TASK TO CARRY OUT ->
Among the records below, find each line containing the word "True" and copy it.

Records from a data source
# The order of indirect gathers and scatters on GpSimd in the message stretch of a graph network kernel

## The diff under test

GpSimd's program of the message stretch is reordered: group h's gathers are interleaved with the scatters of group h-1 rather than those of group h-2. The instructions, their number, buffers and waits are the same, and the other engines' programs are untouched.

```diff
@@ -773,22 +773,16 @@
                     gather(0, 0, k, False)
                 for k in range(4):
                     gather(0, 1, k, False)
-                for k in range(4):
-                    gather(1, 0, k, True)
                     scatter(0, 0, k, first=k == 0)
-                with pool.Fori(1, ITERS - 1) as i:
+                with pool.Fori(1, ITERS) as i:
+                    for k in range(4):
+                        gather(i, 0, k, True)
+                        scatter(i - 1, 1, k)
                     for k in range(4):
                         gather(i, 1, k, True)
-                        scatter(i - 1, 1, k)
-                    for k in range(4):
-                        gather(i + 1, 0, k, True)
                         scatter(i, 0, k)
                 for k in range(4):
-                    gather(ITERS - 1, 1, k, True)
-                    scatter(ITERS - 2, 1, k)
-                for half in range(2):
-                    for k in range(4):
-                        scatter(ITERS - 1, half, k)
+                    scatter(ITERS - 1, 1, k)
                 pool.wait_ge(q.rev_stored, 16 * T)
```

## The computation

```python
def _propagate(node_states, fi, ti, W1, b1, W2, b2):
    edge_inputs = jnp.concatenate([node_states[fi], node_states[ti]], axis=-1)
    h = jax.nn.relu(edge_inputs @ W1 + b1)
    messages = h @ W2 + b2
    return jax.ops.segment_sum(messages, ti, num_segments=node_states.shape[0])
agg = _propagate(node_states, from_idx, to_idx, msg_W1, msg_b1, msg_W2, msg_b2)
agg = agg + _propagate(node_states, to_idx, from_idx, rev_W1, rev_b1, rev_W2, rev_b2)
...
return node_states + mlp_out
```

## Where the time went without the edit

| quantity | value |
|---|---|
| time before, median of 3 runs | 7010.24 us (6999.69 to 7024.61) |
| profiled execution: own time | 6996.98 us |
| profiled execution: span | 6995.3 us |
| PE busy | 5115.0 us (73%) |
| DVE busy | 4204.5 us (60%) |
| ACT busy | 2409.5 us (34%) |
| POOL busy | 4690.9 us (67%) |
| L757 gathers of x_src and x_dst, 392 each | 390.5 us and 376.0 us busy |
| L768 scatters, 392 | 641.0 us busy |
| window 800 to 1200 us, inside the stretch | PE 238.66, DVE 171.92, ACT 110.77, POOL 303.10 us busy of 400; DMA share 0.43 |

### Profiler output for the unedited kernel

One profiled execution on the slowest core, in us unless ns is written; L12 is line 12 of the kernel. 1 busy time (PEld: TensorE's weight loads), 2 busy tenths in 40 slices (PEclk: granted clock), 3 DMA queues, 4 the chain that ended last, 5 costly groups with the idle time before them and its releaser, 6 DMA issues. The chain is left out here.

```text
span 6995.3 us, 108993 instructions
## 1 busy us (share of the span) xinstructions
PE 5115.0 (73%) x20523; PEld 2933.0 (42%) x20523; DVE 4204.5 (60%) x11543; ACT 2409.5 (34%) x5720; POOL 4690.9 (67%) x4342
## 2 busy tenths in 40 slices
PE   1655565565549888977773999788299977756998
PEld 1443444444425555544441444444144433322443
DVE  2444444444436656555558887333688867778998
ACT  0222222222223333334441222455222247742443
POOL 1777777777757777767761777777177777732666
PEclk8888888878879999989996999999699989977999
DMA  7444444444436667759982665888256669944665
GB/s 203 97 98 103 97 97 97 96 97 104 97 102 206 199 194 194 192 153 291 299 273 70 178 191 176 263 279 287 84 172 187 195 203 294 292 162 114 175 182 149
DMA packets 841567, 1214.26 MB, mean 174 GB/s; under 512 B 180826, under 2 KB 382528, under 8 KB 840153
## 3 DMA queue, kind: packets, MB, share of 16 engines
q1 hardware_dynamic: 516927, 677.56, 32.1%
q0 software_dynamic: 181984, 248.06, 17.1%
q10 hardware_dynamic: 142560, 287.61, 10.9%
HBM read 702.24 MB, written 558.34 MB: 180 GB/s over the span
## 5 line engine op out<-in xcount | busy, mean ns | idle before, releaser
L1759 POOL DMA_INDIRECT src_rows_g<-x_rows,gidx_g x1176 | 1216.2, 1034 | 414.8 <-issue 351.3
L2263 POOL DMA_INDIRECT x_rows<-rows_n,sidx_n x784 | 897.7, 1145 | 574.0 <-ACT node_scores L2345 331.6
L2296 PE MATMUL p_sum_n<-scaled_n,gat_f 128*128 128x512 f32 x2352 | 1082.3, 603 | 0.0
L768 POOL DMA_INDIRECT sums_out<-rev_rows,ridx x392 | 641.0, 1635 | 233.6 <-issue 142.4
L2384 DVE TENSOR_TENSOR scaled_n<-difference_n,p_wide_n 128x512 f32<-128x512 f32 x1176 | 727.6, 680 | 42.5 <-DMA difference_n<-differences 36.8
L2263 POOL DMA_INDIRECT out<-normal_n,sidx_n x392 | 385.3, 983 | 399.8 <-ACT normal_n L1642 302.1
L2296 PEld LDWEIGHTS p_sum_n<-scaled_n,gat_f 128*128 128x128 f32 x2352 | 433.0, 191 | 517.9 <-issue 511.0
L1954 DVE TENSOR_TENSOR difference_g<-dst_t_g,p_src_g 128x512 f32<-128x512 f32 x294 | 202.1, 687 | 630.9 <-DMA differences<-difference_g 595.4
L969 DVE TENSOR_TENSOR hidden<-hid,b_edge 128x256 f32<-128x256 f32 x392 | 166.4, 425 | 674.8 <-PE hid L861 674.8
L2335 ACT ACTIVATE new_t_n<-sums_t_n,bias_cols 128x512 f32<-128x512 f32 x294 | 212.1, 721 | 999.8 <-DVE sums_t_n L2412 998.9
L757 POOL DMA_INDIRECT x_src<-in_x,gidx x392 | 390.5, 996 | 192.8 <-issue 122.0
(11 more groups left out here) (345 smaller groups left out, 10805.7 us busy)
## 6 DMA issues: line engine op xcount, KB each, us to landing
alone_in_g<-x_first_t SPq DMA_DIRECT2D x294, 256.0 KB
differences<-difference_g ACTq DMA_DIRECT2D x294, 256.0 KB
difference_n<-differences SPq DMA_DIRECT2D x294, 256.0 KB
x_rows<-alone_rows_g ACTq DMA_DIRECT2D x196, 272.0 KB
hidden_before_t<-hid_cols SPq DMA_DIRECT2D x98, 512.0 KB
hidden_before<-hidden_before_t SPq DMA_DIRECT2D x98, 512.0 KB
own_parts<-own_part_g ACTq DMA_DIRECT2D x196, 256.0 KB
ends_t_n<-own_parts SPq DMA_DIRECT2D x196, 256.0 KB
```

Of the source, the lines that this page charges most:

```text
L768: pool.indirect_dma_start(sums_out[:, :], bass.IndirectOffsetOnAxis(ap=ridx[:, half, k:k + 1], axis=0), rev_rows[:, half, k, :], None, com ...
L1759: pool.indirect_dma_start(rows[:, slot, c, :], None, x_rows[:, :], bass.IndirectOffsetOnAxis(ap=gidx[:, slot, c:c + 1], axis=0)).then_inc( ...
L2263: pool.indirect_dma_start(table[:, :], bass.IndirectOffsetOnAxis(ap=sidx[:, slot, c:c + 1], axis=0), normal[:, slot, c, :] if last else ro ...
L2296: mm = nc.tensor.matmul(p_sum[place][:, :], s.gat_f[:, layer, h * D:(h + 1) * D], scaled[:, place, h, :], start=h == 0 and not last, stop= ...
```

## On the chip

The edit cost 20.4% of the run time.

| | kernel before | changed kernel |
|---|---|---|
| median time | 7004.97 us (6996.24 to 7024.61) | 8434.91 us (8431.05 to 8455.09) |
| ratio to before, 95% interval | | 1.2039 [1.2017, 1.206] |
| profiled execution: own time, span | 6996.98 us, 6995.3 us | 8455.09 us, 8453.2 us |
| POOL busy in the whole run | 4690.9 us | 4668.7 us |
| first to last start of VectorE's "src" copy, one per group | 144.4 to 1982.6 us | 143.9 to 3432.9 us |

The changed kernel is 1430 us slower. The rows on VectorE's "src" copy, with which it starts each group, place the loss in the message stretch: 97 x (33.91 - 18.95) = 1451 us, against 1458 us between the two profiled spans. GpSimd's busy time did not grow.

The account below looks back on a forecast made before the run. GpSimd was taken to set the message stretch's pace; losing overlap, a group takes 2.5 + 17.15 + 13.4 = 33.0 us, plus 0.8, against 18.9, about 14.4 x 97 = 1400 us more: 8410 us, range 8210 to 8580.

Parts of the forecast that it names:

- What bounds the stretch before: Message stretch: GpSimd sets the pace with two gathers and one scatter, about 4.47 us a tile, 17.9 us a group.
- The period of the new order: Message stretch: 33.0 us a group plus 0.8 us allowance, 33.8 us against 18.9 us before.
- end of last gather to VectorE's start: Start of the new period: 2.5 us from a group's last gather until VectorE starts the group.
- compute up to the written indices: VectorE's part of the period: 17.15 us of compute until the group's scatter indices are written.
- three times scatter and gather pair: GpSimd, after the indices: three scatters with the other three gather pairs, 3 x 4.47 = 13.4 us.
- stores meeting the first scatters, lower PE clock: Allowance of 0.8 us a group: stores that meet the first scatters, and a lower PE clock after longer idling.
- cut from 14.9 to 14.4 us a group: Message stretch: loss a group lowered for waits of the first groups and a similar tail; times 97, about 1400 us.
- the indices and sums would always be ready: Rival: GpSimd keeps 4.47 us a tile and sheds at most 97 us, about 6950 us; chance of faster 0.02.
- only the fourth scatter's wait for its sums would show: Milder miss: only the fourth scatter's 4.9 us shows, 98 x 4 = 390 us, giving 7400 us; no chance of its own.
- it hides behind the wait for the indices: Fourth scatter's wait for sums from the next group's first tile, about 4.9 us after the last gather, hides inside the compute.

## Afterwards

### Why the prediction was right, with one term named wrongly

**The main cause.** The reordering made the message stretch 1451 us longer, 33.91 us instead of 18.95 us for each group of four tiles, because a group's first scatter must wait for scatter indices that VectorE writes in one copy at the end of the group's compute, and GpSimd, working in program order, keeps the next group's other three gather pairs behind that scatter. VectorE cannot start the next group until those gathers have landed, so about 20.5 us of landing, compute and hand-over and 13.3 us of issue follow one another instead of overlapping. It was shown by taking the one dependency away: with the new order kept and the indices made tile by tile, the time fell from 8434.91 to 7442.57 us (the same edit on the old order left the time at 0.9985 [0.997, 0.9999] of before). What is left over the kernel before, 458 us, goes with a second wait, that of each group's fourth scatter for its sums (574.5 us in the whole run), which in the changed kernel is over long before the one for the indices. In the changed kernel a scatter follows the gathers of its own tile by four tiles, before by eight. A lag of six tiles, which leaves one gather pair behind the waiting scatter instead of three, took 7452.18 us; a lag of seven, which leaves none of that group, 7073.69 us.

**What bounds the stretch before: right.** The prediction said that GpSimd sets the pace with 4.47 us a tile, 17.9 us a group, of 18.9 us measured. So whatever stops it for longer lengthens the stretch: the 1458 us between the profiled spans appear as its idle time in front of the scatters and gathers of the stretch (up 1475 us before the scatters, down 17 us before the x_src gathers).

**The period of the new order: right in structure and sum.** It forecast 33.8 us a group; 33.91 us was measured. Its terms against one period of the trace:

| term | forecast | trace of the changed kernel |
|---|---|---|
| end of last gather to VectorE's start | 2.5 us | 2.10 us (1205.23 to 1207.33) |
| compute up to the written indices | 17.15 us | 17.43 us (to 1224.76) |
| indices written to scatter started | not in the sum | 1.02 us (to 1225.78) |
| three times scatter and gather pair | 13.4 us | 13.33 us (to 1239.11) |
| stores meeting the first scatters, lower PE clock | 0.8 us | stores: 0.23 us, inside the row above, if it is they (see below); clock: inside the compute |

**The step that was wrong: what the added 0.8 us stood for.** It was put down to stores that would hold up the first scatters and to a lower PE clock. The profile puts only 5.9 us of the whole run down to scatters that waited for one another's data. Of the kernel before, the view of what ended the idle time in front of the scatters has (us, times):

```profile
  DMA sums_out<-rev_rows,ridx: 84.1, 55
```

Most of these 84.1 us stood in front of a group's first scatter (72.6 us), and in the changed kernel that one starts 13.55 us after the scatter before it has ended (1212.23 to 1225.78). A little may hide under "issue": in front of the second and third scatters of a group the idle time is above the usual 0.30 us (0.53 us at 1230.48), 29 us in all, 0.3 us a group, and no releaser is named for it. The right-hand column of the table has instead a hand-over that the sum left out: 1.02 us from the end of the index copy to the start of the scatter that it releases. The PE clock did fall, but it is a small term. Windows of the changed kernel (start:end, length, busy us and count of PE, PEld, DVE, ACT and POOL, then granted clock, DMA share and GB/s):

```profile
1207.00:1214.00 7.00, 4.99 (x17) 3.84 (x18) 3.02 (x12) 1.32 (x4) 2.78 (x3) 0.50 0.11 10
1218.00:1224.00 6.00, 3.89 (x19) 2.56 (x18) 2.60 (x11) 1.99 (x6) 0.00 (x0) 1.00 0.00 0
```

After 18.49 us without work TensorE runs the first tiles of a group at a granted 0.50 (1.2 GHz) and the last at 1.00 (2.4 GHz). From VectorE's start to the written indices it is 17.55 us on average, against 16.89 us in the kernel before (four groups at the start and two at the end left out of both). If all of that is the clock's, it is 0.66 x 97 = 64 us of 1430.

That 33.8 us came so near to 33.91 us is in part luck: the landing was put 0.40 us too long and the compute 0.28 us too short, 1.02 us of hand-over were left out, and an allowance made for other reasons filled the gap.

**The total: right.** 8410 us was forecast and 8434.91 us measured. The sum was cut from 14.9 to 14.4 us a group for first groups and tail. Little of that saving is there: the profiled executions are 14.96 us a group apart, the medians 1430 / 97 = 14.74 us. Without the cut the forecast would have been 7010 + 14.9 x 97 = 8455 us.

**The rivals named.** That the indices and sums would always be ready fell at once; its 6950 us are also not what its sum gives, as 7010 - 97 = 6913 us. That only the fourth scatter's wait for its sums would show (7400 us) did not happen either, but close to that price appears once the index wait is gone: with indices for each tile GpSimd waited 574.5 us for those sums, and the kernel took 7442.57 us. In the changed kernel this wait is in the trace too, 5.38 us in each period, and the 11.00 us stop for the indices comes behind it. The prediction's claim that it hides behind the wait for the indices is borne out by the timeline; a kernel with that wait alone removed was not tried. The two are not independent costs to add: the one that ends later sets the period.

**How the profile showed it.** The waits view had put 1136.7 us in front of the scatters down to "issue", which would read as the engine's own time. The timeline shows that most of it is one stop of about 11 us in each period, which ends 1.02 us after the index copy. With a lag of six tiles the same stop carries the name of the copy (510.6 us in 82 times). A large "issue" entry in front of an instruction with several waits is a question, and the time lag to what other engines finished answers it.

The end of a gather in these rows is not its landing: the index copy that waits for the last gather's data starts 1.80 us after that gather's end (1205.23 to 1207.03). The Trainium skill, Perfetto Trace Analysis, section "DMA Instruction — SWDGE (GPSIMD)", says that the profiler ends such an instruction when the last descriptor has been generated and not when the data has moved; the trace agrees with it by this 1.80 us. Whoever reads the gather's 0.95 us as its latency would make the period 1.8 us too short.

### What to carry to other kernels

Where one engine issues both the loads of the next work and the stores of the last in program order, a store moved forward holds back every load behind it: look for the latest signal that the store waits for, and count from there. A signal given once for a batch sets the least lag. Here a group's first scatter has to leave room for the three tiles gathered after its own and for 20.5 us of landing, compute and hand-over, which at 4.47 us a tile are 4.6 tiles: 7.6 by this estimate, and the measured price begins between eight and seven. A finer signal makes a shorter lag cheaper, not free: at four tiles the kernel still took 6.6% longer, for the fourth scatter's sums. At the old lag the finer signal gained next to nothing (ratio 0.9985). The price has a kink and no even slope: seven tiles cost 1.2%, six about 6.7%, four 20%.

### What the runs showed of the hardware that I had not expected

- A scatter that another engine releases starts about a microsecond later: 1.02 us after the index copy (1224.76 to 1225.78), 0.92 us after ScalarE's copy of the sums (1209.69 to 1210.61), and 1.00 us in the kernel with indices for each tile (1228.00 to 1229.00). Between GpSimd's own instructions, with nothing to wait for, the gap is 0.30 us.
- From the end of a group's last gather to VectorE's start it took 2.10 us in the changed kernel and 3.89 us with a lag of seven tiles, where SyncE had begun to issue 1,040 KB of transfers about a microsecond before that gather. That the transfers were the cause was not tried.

RESULT OF THE EXERCISE ->
-                    gather(1, 0, k, True)
+                        gather(i, 0, k, True)
                         gather(i, 1, k, True)
-                        gather(i + 1, 0, k, True)
-                    gather(ITERS - 1, 1, k, True)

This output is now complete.